VENISE, 1529. LE  RETOUR  DU CAPITAINE  SANTONI :
Elle le regarde encore un instant, acquiesçant pour montrer qu’elle apprécie aussi la sincérité du militaire, puis se lève subitement, se dirige vers ses appartements, en revient, portant un objet qu’elle tend à Santoni dans le geste du prêtre à l’offertoire. Le capitaine s’est levé, a reconnu une très belle bourse de cuir frappé, comme on en fait à Florence.
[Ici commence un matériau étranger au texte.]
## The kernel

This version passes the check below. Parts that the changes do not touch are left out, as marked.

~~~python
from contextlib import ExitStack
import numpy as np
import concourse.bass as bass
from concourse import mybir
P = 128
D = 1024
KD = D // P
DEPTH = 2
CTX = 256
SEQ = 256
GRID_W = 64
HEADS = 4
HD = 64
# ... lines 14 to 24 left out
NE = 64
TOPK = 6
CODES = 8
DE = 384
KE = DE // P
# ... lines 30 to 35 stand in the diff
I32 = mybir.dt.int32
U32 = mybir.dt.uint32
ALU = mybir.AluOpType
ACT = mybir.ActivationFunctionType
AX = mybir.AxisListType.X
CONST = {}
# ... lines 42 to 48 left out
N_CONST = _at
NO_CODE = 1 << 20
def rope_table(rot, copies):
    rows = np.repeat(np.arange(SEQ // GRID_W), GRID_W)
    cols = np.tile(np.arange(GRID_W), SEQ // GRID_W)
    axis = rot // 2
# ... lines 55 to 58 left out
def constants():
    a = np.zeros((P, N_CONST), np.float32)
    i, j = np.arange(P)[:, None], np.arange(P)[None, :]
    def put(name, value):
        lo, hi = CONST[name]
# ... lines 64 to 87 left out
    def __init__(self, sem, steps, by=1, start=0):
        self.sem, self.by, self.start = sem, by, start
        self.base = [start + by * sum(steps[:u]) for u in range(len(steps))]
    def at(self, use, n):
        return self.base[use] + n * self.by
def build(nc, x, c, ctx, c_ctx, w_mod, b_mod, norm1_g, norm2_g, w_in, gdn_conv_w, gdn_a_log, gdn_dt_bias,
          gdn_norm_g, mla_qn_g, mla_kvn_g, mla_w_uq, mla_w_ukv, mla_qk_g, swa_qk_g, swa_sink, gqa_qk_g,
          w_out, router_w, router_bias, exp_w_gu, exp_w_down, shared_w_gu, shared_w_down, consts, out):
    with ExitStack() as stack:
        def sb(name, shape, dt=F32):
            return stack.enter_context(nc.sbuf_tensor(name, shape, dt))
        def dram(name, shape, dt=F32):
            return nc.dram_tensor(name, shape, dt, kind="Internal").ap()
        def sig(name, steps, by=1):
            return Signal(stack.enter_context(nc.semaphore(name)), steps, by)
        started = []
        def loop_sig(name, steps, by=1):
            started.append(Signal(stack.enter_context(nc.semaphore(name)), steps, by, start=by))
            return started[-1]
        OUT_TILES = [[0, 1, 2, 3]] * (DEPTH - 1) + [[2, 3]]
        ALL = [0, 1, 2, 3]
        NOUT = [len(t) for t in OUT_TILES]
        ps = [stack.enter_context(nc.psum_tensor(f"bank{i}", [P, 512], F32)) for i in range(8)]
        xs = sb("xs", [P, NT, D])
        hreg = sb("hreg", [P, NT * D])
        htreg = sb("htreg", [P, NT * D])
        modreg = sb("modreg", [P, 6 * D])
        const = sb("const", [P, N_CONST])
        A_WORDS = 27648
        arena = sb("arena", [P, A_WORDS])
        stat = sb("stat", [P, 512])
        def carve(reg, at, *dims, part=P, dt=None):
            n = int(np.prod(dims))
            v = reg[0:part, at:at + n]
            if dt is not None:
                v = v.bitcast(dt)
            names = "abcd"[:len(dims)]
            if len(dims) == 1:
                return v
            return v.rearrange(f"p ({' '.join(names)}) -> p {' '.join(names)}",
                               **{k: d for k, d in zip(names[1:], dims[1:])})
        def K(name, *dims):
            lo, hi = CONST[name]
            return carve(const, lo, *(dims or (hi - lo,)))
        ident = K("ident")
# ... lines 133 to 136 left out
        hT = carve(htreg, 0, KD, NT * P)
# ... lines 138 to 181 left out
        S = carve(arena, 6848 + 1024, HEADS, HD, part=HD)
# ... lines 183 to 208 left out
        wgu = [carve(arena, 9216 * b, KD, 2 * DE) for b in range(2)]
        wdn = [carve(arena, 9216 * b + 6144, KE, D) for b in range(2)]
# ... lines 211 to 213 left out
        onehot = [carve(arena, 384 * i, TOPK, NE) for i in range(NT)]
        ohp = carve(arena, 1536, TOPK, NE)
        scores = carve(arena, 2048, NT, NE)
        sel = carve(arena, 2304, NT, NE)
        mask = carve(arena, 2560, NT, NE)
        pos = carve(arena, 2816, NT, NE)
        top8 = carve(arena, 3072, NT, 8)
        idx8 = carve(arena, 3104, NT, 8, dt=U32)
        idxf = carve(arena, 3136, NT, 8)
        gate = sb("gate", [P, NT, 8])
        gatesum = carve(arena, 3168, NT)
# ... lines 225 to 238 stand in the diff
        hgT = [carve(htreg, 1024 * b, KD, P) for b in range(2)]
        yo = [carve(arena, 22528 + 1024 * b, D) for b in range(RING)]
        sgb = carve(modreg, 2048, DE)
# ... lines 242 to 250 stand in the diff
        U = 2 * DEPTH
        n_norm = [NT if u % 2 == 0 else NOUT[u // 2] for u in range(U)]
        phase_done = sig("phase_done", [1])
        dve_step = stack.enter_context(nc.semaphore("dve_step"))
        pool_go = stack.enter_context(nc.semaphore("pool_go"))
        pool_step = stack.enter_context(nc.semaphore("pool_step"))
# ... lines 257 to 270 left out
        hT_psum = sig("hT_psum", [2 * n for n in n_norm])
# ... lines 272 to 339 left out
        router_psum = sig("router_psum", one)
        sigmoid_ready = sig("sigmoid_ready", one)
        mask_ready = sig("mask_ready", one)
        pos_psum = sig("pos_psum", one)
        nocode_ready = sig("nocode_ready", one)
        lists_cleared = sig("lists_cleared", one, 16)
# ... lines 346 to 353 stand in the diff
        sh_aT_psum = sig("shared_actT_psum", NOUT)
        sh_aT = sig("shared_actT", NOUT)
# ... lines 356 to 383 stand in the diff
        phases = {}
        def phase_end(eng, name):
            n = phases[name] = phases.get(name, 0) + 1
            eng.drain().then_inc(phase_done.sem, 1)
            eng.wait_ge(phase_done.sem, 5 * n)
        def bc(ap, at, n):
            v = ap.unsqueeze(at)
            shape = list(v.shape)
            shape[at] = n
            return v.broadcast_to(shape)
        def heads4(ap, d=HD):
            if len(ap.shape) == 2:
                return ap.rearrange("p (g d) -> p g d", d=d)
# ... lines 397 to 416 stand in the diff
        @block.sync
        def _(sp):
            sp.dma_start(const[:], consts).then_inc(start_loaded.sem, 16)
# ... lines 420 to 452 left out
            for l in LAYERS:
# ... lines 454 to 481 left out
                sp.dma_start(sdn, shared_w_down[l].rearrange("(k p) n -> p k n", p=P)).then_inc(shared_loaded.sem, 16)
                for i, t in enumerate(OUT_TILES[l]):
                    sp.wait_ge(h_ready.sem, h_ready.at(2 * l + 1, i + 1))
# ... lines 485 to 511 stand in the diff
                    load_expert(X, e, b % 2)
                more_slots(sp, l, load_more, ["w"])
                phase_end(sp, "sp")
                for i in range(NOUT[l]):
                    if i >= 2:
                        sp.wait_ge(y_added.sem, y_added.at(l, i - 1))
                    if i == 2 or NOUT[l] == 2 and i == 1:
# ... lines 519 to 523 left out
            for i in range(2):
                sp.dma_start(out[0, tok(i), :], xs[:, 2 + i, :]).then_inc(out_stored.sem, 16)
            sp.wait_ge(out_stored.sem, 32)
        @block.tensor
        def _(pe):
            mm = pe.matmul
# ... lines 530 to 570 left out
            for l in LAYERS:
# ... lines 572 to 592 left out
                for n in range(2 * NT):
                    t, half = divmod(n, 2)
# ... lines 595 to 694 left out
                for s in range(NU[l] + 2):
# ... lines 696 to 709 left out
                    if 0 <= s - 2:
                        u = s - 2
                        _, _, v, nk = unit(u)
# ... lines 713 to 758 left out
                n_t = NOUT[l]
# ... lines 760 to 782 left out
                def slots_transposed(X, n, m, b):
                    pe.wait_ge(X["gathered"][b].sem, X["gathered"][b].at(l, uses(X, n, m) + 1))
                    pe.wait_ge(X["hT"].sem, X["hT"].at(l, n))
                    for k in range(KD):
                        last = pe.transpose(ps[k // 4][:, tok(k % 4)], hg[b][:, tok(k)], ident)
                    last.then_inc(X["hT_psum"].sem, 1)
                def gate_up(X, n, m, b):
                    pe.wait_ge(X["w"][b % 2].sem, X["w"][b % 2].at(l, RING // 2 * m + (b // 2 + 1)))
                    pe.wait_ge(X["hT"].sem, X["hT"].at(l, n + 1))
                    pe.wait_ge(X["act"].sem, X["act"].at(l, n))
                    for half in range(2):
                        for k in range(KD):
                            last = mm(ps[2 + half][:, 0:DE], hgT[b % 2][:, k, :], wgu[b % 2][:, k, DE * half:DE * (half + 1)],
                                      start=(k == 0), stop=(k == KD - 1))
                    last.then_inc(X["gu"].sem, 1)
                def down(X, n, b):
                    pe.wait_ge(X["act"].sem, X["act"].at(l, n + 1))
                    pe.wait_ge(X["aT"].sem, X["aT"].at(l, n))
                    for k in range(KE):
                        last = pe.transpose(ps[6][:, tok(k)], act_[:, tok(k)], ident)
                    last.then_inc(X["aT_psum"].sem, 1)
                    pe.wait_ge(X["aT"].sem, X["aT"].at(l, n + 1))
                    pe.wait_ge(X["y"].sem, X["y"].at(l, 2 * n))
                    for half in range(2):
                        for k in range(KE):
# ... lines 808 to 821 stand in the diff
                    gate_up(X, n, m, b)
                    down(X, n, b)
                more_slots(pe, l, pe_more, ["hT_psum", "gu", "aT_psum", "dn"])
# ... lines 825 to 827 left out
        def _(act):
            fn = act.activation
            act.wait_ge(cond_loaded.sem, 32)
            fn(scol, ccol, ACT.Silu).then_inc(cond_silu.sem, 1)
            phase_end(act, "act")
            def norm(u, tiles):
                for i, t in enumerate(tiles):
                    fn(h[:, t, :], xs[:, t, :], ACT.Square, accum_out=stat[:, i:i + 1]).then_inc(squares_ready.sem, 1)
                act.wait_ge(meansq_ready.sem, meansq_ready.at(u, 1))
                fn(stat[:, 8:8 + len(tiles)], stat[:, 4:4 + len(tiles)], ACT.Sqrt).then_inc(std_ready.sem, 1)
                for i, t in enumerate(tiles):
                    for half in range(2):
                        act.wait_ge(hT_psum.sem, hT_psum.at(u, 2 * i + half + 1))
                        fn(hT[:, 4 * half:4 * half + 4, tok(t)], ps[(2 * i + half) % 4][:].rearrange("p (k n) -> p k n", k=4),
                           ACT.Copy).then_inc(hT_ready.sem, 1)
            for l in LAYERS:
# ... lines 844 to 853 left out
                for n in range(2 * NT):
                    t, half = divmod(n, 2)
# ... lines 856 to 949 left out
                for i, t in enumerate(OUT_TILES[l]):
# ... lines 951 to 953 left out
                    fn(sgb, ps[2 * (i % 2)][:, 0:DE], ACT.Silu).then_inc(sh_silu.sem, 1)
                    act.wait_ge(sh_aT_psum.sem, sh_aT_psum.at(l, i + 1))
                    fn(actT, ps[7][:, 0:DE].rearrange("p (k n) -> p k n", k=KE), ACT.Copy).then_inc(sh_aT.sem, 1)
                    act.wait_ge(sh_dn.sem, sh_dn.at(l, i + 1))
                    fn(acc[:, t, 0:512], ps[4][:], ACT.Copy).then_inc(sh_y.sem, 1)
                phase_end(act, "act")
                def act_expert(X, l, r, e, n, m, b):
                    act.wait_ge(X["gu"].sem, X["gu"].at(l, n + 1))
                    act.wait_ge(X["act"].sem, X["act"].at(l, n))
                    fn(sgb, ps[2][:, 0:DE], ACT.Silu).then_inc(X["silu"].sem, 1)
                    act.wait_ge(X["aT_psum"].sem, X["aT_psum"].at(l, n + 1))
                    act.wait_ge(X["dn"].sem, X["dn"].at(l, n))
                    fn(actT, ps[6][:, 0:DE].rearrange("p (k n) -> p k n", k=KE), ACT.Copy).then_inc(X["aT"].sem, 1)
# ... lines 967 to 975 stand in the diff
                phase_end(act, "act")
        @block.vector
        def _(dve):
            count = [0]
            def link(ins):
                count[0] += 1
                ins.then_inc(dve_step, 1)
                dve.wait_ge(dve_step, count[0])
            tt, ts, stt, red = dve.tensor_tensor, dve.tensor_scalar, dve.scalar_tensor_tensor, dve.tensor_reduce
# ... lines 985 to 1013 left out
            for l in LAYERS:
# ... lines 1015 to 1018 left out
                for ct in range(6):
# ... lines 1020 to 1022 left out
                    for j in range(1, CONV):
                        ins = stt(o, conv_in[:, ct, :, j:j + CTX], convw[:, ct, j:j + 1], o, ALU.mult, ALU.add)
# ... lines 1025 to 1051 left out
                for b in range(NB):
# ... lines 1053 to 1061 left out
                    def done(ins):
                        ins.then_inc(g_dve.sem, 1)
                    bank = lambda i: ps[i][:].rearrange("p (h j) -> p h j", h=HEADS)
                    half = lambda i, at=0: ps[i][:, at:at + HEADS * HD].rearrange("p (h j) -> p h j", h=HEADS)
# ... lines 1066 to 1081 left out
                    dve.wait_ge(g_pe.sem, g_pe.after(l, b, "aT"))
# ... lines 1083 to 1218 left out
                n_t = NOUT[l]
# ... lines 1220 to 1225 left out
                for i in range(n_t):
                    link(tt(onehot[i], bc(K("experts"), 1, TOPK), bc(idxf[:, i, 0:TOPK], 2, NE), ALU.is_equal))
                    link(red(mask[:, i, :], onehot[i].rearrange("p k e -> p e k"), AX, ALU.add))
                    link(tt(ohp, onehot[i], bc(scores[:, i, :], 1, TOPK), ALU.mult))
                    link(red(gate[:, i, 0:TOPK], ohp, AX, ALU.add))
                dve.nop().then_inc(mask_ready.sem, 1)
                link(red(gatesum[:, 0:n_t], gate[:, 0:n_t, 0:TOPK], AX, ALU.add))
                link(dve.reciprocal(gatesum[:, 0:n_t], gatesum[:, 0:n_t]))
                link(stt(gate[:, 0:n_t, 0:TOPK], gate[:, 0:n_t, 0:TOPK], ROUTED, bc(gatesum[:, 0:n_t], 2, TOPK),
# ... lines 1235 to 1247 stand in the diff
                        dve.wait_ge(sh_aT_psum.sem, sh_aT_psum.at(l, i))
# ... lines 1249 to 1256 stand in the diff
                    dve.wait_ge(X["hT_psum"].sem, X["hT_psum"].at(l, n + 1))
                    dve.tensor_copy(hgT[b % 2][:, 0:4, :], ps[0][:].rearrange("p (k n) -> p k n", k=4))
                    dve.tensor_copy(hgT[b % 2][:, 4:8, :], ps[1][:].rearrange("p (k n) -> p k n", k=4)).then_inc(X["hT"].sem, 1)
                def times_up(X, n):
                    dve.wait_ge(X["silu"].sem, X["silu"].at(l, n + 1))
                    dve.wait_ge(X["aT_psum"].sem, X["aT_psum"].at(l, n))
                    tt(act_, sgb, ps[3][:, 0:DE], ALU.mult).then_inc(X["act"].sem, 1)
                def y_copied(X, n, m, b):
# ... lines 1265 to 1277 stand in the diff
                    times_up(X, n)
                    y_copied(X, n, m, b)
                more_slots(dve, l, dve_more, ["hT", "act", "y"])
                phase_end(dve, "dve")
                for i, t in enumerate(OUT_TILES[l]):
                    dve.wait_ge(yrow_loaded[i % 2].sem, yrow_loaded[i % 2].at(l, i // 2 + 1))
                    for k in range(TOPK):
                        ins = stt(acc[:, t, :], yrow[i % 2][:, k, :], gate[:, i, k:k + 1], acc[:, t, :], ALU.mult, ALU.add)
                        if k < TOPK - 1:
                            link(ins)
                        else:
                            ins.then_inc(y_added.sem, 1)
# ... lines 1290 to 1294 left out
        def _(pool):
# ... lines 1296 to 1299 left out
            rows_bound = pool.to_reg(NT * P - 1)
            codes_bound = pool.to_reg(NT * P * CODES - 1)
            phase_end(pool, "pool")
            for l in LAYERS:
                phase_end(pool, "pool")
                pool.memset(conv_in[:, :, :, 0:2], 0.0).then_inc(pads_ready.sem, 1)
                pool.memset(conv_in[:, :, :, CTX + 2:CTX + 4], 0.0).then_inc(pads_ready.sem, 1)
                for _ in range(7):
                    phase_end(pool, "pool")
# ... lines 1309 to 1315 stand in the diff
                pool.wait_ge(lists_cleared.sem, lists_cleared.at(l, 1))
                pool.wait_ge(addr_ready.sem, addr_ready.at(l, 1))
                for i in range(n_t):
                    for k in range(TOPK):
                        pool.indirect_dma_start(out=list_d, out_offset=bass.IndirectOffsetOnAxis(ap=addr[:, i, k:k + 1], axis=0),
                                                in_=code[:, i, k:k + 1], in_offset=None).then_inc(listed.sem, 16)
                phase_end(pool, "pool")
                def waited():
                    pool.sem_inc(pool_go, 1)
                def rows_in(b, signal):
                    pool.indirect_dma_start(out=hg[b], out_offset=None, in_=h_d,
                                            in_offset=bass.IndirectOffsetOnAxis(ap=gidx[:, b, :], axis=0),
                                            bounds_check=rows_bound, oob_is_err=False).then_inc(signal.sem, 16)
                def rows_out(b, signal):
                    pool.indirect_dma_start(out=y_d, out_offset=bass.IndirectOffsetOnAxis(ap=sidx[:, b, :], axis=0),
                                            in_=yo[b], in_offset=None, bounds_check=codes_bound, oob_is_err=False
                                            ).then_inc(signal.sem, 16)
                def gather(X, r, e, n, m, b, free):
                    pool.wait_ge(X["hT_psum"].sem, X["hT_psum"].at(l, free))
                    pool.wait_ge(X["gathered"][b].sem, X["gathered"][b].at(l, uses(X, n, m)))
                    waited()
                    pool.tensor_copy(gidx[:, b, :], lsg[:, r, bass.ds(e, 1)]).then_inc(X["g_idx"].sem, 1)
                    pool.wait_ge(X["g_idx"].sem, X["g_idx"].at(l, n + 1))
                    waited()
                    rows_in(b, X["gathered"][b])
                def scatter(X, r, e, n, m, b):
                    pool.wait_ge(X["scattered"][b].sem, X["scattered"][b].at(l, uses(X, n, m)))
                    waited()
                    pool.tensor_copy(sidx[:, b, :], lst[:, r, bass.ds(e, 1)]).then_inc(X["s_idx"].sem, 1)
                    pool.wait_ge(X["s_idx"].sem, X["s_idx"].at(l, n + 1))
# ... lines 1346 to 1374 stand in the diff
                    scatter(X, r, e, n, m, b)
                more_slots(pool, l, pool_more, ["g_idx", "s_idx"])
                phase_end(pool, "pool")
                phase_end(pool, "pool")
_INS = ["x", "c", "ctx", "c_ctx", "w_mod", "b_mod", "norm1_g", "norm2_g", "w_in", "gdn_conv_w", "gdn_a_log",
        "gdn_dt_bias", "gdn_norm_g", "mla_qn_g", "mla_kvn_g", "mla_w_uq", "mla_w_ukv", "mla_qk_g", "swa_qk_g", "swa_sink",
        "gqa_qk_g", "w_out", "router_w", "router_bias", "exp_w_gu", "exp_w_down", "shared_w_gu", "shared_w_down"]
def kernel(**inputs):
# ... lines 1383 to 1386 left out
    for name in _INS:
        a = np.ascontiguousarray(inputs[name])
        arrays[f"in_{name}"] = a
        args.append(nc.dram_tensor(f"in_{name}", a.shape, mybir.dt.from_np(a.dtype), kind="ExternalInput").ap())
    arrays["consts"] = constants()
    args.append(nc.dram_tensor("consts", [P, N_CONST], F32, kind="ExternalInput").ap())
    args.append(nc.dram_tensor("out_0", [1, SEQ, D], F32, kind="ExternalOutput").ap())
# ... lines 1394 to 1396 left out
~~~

Il a un mouvement de recul. 
- Pourquoi, Capitaine ? dit Laura. C’est Messer Aurelio qui vous prie d’en accepter le contenu. Quant à l’aumônière, je la destinais à mon fils. Je l’ai donc choisie en pensant à un homme que j’estime, que je porte dans mon cœur et à qui je veux du bien. Elle vous ira parfaitement. 
Le regard de Santoni a cessé de s’agiter entre la bourse et le visage de la femme qui la lui tend. Il s’immobilise sur Laura et se laisse pénétrer avec un mélange de respect et de timidité. Puis sa main se décide et s’avance :
- Dans ce cas, je l’accepte. Merci, Signora. Elle me portera bonheur, dit-il d’une voix sourde.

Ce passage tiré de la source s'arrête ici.